My life moved onward, almost forgetting about the whole Tourette's thing. At that point, I was not as self-aware, not as prone to thought. I was just a kid who didn't know who he was. As I got into Junior High School, I kept feeling like I was weird, different. I moved through life with what I believed to be a completely abstract mindset. I struggled a lot with depression and anxiety. When I felt backed into a corner or like things were just about to snap, I panicked. I felt like I was suffocating. I needed air. Every fight our family had, I thought was the end of the world. Every insult from a classmate was attempted murder. I began playing with this pom-pom that my sister used for cheerleading. I would wrap it around my hand and shake it about, and my imagination would run wild. I would play whole scenes that I had invented. It felt like I was plugged into a generator. My mind was clear as I played, I could concentrate. But I only used it as a release for my emotions and imagination. My parents looked down on it. My father often said it was a blatant waste of time. In a way, it was. I could spend a whole Saturday with my pom-pom. My hand would go numb and wrinkled from sweat, but it didn't matter. My brain felt free. The pom-pom was soon replaced with a shirt, and it stayed a shirt for the years to come. It was one of my escapes. I didn't realize it then, but that shirt tic was a crucial key to my Tourette's. 
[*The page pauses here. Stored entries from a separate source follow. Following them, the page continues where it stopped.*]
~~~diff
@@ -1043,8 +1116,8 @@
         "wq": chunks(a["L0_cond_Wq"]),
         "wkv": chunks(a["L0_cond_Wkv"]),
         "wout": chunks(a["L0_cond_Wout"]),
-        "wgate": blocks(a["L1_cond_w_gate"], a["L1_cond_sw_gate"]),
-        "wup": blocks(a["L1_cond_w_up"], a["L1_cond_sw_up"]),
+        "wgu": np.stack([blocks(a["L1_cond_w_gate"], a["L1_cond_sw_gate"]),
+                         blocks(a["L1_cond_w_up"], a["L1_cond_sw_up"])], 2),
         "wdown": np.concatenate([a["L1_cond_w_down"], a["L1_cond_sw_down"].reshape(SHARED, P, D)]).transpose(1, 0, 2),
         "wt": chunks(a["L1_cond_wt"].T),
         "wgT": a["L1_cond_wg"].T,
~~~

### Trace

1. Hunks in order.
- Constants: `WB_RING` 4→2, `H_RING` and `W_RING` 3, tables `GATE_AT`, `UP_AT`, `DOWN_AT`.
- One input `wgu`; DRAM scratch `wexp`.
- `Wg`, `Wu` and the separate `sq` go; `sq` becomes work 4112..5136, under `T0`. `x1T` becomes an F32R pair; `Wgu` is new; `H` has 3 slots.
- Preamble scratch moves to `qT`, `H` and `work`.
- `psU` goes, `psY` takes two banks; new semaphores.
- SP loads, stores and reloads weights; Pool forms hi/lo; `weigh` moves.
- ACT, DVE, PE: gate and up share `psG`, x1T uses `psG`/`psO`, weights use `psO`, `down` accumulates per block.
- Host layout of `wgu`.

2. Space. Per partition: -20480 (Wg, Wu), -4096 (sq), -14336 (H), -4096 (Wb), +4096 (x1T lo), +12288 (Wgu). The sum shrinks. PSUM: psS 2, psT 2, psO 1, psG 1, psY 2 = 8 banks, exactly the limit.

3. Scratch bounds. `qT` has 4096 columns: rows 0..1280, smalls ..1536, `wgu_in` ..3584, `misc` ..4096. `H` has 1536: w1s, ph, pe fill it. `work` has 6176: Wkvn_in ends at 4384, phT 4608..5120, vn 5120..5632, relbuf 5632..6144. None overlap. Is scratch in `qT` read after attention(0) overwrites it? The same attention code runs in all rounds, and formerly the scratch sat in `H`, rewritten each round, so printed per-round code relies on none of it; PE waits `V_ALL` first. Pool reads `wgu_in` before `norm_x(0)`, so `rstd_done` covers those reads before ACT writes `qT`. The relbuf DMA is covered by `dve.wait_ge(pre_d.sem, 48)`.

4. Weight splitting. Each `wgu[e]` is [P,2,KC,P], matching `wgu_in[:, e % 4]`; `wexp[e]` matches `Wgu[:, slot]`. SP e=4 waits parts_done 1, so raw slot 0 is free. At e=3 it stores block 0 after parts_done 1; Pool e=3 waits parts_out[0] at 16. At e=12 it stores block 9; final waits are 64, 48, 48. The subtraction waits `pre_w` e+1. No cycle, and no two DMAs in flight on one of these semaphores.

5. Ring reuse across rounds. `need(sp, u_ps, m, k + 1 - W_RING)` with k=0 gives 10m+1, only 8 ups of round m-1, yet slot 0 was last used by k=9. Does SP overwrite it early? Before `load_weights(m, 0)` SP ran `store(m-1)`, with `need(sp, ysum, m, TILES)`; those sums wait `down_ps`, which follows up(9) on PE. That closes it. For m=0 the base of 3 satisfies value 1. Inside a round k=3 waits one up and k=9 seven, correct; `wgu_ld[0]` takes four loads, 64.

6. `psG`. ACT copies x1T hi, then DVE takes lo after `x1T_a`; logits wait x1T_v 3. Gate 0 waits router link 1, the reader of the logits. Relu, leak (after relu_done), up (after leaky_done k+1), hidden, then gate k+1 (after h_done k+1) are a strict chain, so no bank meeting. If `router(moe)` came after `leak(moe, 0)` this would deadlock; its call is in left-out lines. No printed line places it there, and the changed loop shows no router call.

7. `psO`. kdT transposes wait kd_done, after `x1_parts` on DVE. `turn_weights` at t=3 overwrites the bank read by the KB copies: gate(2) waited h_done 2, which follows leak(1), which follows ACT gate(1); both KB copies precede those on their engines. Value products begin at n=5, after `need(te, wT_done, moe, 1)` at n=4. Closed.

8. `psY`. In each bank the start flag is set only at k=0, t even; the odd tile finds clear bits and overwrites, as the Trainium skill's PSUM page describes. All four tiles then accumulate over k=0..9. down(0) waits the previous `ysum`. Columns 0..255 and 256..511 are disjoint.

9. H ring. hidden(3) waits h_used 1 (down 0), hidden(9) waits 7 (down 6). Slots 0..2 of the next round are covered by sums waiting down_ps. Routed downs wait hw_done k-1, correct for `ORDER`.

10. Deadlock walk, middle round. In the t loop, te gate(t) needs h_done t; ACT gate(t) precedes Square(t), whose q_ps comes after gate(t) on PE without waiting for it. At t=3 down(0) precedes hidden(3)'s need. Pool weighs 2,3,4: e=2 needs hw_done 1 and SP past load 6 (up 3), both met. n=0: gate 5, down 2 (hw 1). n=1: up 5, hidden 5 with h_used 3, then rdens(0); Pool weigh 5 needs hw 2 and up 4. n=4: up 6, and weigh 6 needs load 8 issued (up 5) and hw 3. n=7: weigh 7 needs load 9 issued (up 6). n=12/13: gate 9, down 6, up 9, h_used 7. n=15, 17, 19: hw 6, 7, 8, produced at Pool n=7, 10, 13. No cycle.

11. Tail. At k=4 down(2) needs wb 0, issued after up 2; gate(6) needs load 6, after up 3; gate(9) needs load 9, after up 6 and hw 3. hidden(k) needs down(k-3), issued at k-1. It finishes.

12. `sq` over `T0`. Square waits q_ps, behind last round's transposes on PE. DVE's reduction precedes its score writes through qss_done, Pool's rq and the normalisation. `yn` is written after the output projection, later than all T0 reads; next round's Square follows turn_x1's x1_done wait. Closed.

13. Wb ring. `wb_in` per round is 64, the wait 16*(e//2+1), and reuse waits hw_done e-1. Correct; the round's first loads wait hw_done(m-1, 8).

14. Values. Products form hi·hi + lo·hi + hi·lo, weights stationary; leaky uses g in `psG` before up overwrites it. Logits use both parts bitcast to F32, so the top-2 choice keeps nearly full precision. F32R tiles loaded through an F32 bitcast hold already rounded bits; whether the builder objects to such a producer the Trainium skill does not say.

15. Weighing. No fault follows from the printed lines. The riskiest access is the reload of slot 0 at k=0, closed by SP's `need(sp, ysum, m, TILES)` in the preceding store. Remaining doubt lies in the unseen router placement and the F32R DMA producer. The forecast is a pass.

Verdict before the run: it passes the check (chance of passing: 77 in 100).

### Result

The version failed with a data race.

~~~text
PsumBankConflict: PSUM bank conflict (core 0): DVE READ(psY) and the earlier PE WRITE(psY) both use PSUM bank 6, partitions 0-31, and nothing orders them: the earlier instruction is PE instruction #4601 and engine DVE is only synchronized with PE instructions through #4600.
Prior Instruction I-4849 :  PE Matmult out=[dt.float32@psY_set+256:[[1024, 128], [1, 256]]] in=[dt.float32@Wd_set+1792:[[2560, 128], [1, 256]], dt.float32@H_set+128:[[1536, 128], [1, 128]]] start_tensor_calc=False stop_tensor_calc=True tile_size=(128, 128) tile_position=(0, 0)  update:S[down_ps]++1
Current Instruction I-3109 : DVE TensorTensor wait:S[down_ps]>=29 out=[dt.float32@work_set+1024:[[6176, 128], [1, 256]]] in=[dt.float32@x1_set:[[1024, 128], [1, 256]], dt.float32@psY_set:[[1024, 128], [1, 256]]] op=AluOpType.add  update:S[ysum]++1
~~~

Skip ahead a few years, and a few important life changes. Despite failing nearly every class for two years and having to make them all up in two weeks, I graduated. Miraculously. My mother fought like a lion to get me to graduation. She got me to dig deep, to focus. She was, and still is my champion. My number one fan. My Chemistry teacher helped as well. She found out the 150+ hours of detention I had, and wrote them all off for me and also paid all my school fees. Over $400 she shovelled out for me. Why? "School, life, it all has a system. You need to know the system, Landen. You're smart. You'll change the world. Just learn the system, learn how to navigate it, and you'll ride it like a wave all the way to the end."Not only did I graduate, but I walked with everyone. It was a fantastic night. 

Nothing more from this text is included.